何故鶴弥さんの『耳』に”上位種”でもないのに、いやそれ以上に”生者”の声らしく聞えた?
多分”なりかけ”の状態であった彼女の姿は、何故夏美の『眼』には普通の人間らしく映った?
そしてそれだけの要素を持ちながら、天童さんの『声』に頼らないと会話が出来なかったのは何故?

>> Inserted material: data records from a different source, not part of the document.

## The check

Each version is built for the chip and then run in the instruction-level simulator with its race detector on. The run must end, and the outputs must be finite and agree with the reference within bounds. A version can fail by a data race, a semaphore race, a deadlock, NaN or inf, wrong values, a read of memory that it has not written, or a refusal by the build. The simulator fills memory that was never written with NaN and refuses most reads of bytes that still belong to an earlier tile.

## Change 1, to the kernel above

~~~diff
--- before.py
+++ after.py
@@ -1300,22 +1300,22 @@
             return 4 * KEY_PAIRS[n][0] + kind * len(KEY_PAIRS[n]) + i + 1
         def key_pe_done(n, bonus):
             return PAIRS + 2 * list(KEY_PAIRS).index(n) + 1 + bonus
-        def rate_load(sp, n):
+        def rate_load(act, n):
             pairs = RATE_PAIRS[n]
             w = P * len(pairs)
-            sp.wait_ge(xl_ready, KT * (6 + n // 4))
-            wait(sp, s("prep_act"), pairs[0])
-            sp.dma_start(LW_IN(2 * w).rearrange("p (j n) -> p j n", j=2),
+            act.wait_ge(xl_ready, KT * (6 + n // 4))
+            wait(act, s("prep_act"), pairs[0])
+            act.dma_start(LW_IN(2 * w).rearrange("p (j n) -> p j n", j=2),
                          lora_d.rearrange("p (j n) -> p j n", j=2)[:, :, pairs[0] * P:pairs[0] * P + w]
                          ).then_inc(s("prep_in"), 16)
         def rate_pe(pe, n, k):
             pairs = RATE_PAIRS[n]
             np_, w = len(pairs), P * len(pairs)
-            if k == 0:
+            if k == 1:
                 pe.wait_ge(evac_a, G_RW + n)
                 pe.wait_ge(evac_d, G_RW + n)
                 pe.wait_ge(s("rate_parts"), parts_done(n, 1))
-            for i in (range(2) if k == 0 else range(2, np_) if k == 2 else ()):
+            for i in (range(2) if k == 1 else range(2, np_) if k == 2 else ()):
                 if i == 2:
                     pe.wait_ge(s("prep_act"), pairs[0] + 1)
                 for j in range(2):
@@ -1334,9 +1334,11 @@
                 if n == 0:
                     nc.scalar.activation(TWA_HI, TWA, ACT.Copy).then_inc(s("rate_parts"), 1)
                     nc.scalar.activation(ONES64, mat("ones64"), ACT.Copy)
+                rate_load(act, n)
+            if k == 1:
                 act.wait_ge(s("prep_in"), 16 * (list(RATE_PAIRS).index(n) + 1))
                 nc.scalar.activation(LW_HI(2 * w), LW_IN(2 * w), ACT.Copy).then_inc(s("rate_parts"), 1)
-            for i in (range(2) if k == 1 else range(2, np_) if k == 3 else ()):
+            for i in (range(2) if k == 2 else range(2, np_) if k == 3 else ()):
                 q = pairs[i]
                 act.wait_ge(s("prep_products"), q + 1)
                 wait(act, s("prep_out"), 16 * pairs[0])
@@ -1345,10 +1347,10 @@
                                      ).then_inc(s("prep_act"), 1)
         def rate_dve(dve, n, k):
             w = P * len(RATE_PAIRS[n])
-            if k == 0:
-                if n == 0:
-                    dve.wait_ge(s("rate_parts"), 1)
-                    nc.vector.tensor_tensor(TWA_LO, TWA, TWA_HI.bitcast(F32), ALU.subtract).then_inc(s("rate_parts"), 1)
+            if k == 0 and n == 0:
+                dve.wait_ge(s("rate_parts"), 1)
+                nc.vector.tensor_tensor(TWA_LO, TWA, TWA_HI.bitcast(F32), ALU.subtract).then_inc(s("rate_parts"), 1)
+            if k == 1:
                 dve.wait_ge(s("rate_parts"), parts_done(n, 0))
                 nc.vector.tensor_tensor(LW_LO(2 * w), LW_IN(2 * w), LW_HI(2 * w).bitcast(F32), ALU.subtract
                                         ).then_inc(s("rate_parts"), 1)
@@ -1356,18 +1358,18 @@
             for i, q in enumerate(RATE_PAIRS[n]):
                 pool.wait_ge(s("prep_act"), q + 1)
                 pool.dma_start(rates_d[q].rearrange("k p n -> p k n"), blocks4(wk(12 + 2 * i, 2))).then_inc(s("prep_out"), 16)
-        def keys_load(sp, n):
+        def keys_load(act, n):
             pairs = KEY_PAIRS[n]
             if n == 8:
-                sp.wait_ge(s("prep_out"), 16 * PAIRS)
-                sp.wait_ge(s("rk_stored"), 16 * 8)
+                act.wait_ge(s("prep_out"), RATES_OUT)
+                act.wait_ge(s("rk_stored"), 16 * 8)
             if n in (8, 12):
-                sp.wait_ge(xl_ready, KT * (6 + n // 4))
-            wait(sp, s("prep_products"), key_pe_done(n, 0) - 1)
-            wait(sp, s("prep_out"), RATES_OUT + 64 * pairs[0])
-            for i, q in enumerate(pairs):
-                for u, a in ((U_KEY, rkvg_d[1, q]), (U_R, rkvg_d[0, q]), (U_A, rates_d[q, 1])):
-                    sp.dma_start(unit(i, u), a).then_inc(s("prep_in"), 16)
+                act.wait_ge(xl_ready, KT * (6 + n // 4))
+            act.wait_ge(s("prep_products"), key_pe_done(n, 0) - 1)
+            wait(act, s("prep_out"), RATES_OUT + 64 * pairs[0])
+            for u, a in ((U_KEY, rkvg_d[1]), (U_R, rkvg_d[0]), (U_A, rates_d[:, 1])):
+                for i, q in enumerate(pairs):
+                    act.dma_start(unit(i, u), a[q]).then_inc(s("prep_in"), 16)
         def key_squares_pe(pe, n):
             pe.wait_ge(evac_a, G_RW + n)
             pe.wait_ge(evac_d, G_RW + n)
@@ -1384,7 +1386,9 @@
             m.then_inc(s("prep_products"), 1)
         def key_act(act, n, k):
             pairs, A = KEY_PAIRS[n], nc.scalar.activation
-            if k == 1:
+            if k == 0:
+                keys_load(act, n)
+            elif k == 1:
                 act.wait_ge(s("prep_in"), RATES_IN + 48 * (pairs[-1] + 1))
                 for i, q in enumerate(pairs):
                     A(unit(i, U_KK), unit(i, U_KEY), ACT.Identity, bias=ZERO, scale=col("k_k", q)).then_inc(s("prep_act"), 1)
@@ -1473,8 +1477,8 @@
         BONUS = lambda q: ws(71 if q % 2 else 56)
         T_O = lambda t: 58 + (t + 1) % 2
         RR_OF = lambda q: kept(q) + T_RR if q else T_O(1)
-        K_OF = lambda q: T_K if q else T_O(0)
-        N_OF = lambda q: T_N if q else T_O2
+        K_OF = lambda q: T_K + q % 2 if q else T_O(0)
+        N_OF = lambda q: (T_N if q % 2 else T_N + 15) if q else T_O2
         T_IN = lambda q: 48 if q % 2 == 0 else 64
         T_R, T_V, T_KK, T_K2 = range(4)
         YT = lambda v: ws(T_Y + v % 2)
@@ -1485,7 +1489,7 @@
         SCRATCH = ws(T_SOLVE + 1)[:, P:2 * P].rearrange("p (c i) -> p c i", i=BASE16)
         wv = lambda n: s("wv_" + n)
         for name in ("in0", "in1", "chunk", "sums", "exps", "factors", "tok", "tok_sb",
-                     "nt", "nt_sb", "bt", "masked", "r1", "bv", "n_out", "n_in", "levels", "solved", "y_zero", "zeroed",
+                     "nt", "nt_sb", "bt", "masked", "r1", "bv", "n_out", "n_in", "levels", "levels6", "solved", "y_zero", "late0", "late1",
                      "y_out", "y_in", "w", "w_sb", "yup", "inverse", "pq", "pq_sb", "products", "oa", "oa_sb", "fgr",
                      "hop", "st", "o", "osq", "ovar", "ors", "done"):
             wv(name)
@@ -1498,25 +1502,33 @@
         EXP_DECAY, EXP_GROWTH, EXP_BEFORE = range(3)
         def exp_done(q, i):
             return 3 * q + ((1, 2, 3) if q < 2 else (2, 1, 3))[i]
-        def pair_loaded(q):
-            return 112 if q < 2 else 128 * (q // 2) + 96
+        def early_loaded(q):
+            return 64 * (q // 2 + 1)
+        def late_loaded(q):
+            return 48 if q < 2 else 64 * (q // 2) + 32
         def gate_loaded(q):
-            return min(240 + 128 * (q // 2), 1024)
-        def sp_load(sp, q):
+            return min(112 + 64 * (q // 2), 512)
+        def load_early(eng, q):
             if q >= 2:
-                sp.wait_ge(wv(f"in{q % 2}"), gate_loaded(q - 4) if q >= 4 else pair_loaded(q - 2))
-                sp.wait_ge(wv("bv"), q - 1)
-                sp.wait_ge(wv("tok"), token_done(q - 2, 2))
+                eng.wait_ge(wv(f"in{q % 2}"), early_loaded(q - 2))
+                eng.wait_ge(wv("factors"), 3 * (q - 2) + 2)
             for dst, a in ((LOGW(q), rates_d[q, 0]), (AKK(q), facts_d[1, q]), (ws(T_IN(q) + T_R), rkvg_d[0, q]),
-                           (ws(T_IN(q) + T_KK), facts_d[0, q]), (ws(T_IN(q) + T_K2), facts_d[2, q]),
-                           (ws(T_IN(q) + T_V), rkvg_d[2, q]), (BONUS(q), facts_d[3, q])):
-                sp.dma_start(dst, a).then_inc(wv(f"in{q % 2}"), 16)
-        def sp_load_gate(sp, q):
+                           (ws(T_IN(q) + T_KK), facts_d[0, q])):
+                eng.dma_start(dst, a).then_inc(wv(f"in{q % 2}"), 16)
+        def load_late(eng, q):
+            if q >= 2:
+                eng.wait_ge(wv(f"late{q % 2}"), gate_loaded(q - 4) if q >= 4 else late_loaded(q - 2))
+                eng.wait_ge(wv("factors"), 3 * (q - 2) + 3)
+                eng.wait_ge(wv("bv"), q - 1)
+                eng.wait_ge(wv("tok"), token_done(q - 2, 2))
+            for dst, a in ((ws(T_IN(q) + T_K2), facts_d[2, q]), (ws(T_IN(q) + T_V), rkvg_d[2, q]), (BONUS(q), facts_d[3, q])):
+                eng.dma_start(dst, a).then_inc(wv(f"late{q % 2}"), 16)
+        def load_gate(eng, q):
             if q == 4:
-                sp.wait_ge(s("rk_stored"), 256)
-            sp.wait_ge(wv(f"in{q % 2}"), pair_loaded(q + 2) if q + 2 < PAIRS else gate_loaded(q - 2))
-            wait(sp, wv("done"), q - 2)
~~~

いくつもの疑問が浮かんでは消えていくが、間違いなく姉が他の”怪異”と違う理由。
答え合わせをするのが馬鹿らしくなるくらい分かり切っている。
彼女の行動を共にしていた大きな烏、『八咫烏』の存在だろう。
「夏美……最後にもう一度確認していいですか?」
「ん、なに?」
「「 あ、戻った 」」
外野が煩いが、もういいや。
「貴女の『眼』で見ても、三本足の烏でしたか? 本当に? 絶対? 間違いなく?」
「え、あ、うん。 間違いないと思うけど……どうしたの?」
詰め寄る様に顔を近づけるが、彼女は若干引いたような眼差しを向けてくるだけで、その意見は変わらなかった。
だが、それが一番おかしいのだ。
「本当に……意味が分かりません。 三本足の烏と言えば『八咫烏』しか伝承にも残されていないでしょう。 それは神様の使い……場所によっては神様その物として語り継がれている存在です……ほら、貴女の狐と一緒ですよ。 しかも、あの地域で言えば……その、先生が食べちゃってます……」
「「「 はぁ? 」」」
ですよね、そういう反応になりますよね。
色々諦めてため息をついてから、私は語り出した。
私と先生のお母さんで話した内容と、私の過去について。
もはや面倒になり始め、そりゃもう一辺にベラベラと過去と聞いた話を織り交ぜながら。
もういい、考えるのが疲れた。
とにかく全部話しちゃえって感じで。
至る所で皆が引いたり涙ぐんだりしているが、もはやどうでもいい。
これも全部、先生が悪いんだ。
彼に頼ったのは私だけど、余計な問題を次から次へとぶっこんでくる彼が悪い。
もう意味が分からない、なんで八咫烏なんぞ食ったんだ、説明しろ。
そんな理不尽な怒りをこの場に居ない彼にぶつけつつ、私は全てを洗いざらいゲロったのであった。